また、大企業には定期的な人事異動があります。繋がりが大切な業界において、これをどう乗り越えてCVCを進化させるか、これは業界全体としての課題ではないでしょうか。
投資判断と協業の関係性
──現在、どのような領域のスタートアップを探索されているのでしょうか?
足高さん:トレンドはもちろんキャッチアップしていますが、領域は絞らず、ゼネラルなCVCとして活動しています。最近は、本業ど真ん中のソリューションより、ディープテックなど飛び地領域の情報も積極的に探索しています。
時計の針を5年くらい進めて、事業会社ではリーチし得ない情報を還元しないと我々の値打ちが無いですから。
──投資判断と協業の関係性についてはどのようにお考えですか?
足高さん:これは難しい質問です。仮説ドリブンで投資してから関係者を巻き込んでいくケースもありますし、その逆のアプローチもあります。また、投資したから協業が進む訳でもないですし、投資しなくても協業が進むケースもあります。
そういう意味で、本質的には両者は関係しないのかもしれませんが、投資するしないでスタートアップとのリレーションは大きく違うというのは実感としてあります。
InnoScouterによる情報管理の進化
──InnoScouterを導入された背景を教えていただけますか?
足高さん:元々Excelで管理していたのですが、案件が増えてくるとデータベースのアップデートが難しくなりました。また、担当者が人事異動で変わったときの案件の引き継ぎもうまくいかないという課題がありました。定期的に、約1,000件を超える案件を棚卸していたのですが、ハンドメイドの台帳では正直限界がありました。
──他のツールではなく、InnoScouterを選択された理由は?
足高さん:一番はカスタマイズのしやすさです。CVCとVCでは管理する項目も全然違います。また、会社によって管理したい項目も異なります。そういう意味でも、フォーマット化されたソフトウェアではなく、カスタマイズ性が重要だと考えていました。

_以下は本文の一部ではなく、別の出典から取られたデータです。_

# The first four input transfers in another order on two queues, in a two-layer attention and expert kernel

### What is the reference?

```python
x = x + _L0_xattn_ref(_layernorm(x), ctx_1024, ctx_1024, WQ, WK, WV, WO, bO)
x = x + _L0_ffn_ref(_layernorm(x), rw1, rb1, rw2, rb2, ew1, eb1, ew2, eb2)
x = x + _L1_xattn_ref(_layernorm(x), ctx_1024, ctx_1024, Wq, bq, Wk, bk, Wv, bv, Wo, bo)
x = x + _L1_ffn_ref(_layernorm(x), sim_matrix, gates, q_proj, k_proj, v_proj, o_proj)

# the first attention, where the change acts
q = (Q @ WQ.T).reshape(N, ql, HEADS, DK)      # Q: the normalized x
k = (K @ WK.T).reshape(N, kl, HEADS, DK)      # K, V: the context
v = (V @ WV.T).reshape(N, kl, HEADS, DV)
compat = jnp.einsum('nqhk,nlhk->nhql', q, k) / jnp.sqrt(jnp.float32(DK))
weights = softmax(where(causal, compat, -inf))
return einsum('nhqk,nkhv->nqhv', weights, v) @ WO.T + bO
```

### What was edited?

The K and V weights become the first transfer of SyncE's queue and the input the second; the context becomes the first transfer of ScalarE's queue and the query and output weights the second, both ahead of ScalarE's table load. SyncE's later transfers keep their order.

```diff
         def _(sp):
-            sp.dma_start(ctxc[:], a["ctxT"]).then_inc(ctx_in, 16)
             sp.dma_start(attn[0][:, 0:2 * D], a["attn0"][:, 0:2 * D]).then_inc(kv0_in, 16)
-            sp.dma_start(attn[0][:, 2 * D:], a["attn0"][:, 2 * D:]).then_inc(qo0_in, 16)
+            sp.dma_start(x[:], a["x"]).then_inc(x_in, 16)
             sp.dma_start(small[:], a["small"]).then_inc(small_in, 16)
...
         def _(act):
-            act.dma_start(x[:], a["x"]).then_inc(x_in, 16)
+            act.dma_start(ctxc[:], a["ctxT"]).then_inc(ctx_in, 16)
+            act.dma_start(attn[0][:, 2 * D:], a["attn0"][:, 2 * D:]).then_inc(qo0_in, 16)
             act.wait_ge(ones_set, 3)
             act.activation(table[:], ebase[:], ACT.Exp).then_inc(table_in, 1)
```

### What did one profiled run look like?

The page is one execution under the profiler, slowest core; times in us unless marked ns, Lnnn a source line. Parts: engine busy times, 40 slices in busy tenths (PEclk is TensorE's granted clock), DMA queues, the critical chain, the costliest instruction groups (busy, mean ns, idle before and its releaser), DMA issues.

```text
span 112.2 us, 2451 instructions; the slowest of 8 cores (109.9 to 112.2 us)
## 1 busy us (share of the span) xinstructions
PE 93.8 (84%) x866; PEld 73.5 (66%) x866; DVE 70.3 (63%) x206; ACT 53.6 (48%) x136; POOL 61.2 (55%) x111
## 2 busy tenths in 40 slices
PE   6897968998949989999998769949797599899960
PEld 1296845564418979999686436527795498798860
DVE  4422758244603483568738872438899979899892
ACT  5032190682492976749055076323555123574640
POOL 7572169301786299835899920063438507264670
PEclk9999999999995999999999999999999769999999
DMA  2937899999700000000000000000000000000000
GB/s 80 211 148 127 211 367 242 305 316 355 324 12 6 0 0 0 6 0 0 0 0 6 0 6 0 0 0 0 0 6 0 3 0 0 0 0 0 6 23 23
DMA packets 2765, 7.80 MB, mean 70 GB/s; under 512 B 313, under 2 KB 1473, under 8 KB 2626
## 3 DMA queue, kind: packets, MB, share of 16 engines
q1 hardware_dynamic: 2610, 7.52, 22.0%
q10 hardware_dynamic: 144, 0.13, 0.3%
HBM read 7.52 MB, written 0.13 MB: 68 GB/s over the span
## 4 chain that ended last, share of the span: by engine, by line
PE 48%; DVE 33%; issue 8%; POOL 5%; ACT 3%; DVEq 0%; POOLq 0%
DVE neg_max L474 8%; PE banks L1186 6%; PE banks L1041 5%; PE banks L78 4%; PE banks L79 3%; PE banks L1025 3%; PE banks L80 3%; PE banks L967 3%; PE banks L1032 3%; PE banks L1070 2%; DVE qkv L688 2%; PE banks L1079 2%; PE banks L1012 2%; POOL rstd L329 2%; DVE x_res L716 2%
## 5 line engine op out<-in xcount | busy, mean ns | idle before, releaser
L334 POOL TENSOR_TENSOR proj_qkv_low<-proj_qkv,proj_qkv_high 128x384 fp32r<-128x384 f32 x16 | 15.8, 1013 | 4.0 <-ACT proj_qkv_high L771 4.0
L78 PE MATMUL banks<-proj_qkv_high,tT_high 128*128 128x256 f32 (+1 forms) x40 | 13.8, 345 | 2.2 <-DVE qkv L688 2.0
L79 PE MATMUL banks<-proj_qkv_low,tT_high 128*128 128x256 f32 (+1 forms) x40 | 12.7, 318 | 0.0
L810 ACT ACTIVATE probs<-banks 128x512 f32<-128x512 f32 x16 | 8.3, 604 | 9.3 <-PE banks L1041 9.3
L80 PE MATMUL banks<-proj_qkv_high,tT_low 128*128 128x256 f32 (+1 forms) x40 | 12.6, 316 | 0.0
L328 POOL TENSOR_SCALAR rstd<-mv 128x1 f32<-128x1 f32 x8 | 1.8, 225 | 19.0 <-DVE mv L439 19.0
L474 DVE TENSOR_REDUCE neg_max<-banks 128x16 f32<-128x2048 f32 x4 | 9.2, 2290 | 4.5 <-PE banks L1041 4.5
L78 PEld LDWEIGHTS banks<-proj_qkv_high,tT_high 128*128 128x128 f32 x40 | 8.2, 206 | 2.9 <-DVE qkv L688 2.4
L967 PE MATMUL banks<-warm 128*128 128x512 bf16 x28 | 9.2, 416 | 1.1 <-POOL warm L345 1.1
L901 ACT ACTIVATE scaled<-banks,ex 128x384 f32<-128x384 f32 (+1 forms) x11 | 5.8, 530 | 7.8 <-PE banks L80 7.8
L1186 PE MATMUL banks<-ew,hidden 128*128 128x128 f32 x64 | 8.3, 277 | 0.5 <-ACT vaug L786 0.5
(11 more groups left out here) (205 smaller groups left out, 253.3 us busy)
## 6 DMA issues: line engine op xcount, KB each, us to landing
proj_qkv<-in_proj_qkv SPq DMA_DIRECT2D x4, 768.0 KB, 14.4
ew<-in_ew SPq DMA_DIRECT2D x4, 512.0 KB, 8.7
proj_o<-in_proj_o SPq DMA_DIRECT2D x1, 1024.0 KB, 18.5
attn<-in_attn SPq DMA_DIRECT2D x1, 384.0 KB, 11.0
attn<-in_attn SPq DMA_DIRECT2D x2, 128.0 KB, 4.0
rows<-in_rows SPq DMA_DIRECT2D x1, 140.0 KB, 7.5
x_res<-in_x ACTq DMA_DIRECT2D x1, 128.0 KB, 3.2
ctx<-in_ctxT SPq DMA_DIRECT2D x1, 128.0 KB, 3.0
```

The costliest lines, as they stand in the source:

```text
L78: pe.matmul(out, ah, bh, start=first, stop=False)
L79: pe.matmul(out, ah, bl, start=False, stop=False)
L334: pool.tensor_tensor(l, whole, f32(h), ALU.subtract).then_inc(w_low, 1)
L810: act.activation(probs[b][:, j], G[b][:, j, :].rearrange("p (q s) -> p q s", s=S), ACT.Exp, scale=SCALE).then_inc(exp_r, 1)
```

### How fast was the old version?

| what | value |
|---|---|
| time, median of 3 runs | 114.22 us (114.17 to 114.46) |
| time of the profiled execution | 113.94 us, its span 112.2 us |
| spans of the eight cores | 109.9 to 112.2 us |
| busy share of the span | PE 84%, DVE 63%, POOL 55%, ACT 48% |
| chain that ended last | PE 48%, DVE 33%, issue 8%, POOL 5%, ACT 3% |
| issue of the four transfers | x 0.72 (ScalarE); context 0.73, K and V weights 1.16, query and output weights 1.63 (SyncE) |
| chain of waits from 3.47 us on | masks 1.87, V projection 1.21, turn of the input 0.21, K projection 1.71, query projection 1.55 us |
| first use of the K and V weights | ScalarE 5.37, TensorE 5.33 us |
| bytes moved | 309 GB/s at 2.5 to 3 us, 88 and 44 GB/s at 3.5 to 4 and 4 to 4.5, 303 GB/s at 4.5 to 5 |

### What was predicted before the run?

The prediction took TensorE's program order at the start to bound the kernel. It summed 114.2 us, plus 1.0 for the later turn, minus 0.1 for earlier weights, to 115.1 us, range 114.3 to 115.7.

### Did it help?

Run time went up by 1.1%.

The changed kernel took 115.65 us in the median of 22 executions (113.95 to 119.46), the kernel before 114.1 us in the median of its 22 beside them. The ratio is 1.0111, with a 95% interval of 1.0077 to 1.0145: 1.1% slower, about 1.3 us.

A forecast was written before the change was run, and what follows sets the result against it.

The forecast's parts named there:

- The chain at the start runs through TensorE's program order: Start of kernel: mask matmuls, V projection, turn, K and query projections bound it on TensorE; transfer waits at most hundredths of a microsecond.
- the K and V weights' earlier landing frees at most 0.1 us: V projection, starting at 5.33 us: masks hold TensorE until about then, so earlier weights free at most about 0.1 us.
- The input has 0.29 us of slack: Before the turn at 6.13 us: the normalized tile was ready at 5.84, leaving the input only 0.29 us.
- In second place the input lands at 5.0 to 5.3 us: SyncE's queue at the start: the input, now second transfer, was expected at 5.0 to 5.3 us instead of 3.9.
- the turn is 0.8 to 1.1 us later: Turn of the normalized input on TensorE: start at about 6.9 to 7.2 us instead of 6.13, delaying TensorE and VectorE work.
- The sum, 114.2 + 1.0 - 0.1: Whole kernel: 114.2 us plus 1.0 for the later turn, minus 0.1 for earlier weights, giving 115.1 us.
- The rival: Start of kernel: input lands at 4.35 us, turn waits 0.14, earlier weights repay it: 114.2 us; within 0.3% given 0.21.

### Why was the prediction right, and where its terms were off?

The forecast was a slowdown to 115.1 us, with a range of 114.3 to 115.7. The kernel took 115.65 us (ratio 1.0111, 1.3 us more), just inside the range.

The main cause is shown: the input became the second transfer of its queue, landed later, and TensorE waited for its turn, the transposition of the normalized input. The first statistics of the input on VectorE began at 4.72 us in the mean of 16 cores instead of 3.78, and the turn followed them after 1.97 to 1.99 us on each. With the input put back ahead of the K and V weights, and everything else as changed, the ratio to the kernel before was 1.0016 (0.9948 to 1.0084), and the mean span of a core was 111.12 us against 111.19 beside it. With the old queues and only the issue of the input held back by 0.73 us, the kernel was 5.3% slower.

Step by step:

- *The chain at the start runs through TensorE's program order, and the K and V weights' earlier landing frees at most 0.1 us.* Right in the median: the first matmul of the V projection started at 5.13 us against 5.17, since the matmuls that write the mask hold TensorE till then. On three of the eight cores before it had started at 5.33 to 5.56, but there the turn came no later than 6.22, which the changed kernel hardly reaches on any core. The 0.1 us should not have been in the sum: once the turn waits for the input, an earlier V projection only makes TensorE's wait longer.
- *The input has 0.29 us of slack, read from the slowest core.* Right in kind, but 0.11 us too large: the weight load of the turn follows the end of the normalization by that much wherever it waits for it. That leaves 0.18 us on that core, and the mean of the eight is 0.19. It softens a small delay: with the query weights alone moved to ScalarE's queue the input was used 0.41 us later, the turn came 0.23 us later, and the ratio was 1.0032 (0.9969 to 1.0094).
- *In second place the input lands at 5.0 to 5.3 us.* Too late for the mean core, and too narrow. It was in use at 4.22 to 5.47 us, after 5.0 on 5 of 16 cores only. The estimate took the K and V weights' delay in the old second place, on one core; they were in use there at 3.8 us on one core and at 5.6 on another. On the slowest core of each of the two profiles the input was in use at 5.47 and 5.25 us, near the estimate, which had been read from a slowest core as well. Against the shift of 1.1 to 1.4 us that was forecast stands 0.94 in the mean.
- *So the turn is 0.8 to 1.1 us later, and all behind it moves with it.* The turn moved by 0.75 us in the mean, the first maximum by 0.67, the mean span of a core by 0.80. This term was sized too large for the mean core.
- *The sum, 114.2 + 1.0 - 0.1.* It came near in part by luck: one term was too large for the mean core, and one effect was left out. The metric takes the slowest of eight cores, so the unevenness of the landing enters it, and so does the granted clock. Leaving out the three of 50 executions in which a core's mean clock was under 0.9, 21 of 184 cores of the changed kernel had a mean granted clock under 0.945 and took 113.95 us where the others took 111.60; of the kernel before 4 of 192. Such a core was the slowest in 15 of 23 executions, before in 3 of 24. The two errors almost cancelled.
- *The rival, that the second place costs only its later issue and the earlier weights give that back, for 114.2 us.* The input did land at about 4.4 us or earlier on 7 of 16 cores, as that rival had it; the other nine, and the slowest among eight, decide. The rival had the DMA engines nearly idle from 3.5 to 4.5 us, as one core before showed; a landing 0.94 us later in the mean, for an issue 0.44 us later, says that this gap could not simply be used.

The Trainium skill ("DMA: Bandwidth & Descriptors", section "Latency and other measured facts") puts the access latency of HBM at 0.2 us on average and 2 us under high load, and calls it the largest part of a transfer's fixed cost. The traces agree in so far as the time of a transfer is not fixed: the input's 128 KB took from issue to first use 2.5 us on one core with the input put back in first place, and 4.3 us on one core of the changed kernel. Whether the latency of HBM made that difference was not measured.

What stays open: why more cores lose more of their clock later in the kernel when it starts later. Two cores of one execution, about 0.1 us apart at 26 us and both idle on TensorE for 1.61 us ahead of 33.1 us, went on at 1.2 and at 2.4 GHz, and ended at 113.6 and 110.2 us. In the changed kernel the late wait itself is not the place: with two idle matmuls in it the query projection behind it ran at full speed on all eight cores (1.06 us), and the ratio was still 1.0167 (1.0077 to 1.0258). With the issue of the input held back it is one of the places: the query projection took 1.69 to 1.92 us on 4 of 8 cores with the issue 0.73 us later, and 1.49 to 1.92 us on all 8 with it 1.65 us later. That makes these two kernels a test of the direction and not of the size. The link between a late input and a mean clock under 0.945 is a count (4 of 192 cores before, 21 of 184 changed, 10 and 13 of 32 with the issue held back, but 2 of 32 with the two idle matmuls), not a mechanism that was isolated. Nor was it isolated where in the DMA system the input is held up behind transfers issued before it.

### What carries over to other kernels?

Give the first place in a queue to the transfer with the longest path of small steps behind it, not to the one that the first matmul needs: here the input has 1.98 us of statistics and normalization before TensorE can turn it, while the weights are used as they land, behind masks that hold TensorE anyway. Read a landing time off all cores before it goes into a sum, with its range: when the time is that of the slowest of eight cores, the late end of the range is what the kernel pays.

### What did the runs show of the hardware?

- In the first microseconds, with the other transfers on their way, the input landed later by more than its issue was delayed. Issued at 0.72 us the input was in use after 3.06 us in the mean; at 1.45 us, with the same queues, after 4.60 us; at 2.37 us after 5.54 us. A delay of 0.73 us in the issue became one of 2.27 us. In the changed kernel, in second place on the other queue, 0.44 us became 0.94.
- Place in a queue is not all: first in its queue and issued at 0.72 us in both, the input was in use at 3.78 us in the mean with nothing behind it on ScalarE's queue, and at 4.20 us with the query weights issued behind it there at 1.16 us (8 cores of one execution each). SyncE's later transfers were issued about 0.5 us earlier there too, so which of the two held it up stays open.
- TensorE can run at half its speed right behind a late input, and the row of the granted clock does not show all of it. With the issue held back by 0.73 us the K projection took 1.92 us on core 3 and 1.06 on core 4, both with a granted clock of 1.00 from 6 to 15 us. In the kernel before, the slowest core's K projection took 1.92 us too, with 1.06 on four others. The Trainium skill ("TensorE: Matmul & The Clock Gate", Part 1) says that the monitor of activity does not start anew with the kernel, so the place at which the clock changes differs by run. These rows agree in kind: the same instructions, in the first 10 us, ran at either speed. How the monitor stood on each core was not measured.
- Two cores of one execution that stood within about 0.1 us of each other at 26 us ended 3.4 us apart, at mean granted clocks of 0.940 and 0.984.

また、なにより川島さんの存在が大きかったです。事業会社とスタートアップの双方について理解されている。やはり、ソフトウェアのプロダクトオーナーが業界知識を持っていない場合、どうしても実務面での使い勝手が伴わないことが起きがちです。その点、業界のことを理解している方が開発を主導されているソフトウェアということで、非常に安心感がありました。
グループ全体での情報活用へ
──InnoScouterは現在、どのように活用されているのでしょうか?
足高さん:案件管理とグループ各社への情報共有ツールとして活用しています。各社の担当者にアカウントを付与して、情報連携をよりクイックに行えるようにしています。
ただ一方で、InnoScouterのデータをそのまま展開するのではなく、グループ会社に紹介する前に、必ずプロダクトの概要や強み・特長をサマリー化するようにしています。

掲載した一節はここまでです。